Philippe Rahmy, c’était – j’aimerais tant pouvoir continuer à écrire « c’est », et peut-être devrais-je le faire, adoptant sa façon à lui de rester libre, en refusant « de contempler la réalité en face » (Pardon pour l’Amérique, p. 83) – un regard qui sondait jusqu’au tréfonds de votre abîme pour y cueillir vos débris d’étoiles, qui les ramenait à la surface, et qui riait avec vous en comparant leur état piteux avec celui de ses propres bribes (« les petites choses. Jamais de larmes, jamais de cris », p. 43). Ce qui peut paraître insignifiant, risible ou méprisable aux yeux des hommes communs, Philippe Rahmy, dans ses livres tout comme dans la vie, en faisait des pépites uniques (« trouver de l’intérêt et même de la beauté aux fissures dans les murs », p. 147), et il s’ingéniait à détourner ce qui avait réduit les sorts en miettes pour édifier dans son œuvre des vies toujours dignes d’attention, des existences de vainqueurs envers et contre tout. Ainsi, dans son dernier opus, Pardon pour l’Amérique, hélas posthume (l’auteur, victime de la maladie des os de verre, nous a quittés le 1er octobre 2017, à l’âge de cinquante-deux ans), en se plaçant sous l’égide de Bertolt Brecht, qu’il cite en exergue, il prend dans ses bras, « à pleins bras » comme il aimait à dire (et ses bras, malgré la fragilité de leur os, étaient « costauds », comme il disait lui-même, parce que d’étreinte généreuse), les laissés-pour-compte de la société américaine d’aujourd’hui et d’hier – non seulement bannis, mais également exploités, violentés, écrasés, emprisonnés, oubliés, tués – et il les ressuscite en révélant la lumière qui luit encore sous les couches de travers et de torts qui leur ont été attribués : « Qu’ils soient ou non coupables ne peut occulter la raison qui les maintient en vie » (p. 276).
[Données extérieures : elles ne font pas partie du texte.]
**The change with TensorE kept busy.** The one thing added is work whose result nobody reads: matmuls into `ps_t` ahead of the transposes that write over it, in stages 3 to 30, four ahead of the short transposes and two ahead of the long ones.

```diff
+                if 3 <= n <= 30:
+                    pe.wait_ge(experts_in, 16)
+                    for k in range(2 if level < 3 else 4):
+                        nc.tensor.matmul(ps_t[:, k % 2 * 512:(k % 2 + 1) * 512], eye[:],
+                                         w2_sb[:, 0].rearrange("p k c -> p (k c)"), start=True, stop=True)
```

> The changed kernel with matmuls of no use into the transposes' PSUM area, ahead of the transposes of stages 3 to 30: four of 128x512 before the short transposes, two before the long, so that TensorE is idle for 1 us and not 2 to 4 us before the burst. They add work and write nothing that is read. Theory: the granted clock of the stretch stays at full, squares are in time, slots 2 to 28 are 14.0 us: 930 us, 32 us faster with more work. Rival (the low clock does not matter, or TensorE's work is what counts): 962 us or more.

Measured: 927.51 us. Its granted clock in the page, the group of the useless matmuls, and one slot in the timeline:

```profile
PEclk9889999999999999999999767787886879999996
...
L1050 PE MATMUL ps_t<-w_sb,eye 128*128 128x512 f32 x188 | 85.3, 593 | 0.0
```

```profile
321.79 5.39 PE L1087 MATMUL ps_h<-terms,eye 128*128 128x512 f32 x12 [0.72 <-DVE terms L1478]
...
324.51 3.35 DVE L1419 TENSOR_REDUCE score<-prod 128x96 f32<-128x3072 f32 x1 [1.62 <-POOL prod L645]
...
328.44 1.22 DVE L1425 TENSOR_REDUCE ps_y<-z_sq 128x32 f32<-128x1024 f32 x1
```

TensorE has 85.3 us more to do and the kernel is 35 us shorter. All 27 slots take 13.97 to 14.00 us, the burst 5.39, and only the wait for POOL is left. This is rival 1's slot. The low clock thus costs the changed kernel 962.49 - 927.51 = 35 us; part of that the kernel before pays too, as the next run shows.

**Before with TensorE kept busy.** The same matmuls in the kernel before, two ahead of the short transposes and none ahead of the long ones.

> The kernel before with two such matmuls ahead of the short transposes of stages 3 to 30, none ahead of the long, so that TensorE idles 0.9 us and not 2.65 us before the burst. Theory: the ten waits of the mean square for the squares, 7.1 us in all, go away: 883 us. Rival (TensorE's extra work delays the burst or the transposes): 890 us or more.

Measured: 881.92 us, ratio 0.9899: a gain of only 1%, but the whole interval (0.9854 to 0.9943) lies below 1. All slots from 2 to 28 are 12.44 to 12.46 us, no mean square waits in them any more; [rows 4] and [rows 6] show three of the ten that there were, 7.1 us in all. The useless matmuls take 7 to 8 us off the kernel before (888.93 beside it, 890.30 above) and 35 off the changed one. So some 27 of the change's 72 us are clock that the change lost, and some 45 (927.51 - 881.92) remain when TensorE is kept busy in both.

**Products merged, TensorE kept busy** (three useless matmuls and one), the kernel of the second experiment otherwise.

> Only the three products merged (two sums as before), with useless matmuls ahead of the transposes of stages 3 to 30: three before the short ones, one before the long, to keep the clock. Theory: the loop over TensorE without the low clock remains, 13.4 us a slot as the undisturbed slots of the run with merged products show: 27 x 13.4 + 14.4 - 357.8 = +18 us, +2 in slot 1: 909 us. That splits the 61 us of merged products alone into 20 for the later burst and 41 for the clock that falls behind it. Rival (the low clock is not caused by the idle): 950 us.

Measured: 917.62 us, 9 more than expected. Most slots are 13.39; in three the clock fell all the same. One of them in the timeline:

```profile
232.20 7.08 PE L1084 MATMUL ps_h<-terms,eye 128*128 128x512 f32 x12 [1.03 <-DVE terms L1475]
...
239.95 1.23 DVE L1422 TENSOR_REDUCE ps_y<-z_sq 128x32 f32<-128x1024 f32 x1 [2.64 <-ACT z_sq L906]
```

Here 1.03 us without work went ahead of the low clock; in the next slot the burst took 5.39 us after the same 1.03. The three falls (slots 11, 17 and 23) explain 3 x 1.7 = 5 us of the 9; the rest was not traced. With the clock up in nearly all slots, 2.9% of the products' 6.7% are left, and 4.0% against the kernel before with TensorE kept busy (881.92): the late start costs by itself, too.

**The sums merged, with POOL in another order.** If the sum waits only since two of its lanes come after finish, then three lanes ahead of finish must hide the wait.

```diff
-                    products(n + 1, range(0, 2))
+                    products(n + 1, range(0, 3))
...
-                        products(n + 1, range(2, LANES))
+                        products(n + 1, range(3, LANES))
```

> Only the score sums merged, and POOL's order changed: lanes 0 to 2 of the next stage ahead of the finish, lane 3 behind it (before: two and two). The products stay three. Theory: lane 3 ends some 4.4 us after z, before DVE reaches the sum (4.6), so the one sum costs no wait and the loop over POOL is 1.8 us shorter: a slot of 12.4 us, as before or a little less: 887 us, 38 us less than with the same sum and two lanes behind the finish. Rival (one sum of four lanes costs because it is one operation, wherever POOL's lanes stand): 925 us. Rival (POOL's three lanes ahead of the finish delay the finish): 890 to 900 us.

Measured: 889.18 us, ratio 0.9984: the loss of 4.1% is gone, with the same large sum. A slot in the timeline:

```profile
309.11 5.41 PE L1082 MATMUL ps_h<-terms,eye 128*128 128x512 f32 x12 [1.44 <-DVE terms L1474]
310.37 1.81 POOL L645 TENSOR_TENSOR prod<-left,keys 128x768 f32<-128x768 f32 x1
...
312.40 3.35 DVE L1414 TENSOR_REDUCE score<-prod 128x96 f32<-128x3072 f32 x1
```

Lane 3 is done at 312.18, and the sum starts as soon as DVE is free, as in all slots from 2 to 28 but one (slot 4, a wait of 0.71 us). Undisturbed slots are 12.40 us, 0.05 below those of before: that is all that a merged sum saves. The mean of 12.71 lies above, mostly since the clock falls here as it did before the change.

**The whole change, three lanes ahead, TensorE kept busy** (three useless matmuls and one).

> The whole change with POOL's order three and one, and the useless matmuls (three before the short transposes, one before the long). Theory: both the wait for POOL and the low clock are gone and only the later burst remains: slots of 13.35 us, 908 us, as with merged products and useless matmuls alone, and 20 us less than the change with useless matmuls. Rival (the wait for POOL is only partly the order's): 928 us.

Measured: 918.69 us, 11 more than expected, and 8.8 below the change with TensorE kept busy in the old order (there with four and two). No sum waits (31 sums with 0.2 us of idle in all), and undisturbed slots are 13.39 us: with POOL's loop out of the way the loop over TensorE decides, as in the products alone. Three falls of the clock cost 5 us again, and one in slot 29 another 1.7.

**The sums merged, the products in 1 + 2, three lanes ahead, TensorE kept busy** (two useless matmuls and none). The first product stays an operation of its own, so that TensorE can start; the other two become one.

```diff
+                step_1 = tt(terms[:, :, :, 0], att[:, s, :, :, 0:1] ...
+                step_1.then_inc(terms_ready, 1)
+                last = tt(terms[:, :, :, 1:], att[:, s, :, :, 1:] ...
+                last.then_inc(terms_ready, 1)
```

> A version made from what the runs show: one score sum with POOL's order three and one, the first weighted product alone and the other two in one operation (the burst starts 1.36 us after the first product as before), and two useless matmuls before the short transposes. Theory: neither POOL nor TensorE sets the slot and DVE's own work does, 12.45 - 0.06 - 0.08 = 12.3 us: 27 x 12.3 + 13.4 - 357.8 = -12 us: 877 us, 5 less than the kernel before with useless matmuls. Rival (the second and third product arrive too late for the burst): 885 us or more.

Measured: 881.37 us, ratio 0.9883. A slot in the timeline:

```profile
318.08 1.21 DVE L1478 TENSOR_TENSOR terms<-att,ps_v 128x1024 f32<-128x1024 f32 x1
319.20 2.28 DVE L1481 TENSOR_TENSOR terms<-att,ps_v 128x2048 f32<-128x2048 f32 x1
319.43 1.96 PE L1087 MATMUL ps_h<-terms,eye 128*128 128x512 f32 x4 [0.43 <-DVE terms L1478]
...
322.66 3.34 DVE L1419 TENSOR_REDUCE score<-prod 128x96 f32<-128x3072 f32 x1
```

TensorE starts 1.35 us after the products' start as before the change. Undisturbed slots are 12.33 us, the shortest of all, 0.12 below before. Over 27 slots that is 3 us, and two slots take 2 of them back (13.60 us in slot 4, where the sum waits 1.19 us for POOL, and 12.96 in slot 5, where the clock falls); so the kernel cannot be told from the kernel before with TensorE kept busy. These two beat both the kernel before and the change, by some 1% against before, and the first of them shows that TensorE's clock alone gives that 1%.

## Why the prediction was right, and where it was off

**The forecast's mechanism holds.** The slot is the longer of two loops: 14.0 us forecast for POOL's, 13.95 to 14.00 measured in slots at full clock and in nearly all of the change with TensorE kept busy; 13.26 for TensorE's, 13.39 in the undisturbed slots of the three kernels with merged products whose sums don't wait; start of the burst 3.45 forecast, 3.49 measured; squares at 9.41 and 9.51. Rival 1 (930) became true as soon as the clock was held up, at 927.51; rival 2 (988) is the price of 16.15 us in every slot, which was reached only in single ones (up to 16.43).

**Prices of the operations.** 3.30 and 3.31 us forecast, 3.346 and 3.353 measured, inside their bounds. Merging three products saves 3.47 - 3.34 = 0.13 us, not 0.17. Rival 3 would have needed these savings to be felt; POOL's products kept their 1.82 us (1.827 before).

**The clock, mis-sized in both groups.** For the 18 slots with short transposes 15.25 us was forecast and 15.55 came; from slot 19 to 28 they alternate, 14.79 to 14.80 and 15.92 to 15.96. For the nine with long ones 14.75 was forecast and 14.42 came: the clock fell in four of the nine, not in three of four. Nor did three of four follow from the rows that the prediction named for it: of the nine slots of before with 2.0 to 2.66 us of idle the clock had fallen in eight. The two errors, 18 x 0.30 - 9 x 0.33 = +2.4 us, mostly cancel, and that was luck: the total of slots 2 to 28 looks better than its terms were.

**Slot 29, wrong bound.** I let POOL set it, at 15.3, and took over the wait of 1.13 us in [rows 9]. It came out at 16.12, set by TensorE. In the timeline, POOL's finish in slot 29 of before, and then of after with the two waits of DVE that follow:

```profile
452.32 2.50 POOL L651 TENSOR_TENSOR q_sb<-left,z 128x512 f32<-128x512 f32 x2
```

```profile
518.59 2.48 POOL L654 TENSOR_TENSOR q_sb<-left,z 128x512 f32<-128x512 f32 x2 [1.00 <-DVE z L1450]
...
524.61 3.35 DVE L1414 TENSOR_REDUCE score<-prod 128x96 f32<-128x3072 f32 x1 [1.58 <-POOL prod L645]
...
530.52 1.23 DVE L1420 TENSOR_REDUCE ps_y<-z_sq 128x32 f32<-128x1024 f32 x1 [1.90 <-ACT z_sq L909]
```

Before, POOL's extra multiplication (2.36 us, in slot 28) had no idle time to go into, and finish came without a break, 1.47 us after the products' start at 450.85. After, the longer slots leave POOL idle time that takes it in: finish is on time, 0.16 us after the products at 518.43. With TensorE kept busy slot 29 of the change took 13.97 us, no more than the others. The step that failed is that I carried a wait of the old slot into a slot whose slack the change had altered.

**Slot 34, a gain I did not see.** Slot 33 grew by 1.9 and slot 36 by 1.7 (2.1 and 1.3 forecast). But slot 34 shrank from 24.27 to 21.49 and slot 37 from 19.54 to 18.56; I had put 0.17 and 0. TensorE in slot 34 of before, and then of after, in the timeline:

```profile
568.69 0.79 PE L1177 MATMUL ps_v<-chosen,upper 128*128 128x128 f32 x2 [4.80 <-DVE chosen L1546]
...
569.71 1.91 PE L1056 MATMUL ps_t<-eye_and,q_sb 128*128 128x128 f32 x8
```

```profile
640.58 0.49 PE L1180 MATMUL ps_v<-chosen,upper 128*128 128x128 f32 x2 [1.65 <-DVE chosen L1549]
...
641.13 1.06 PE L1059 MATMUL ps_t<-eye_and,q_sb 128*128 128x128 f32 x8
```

Pardon pour l’Amérique, ouvrage singulier, ni roman ni récit ni essai ni mémoire, et pourtant un peu tout cela à la fois, s’ouvre sur la Floride telle qu’elle est peu de temps après l’investiture de Donald Trump, à première vue une terre de carte postale, mais très vite les descriptions caustiques de Rahmy contribuent à faire craquer le vernis des voiturettes de golf, des Cadillac customisées, des bronzages ostentatoires, des corps bodybuildés et des dentiers dernier cri. Notre regard fasciné par tant de platitude clinquante est habilement récupéré par l’auteur, qui le charge, par le biais d’une écriture claire et exacte, de sa propre compassion, avant de le diriger sur les personnes au service des nantis, ces opprimés qui leur servent de témoins, mais, comme le rappelle l’auteur en citant Paul Celan, « qui témoigne pour le témoin ? », eh bien Philippe Rahmy lui-même, qui écrit et qui parle, les auréolant de son verbe éclatant et poétique. Les fragiles et les exploités de la Floride actuelle deviennent par extension les fragiles et les exploités de l’Amérique et du monde entier, « ceux qui, malgré leur disgrâce, ont encore une certaine espérance » (p. 57), que Philippe Rahmy s’obstine à leur insuffler, malgré le sordide de leur existence. Une espérance d’encre empathique pour « ceux qui avouent leur solitude, une solitude si profonde qu’elle les rend uniques et semblables à n’importe qui » (p. 60). Le mot « solitude » est posé. L’écriture de Philippe Rahmy est celle d’un homme que la maladie des os de verre aliène et condamne depuis la naissance, elle se trouve à la croisée de la souffrance et de la fureur qui découlent du sentiment d’impuissance éprouvé par quiconque se retrouvant affaibli et isolé contre sa propre volonté (« j’étais un gamin banal et rêveur, dont la particularité était de souffrir toujours. […] poli et tranquille par obligation, mais plein de rage, car parfaitement lucide […] prisonnier de ma condition […] en présence du sadisme et de la dévotion des personnels soignants », p. 281-285). Ceux qui savent ce que signifie être tyrannisé par la douleur savent également combien celle-ci peut « vivifier » (p. 283), « tirer du tombeau » (p. 286), peut devenir force de vie et de création : « Le lendemain, après avoir appris mes devoirs, à nouveau terrassé par la douleur, brûlant de fièvre, j’écrivais mon premier poème » (p. 290).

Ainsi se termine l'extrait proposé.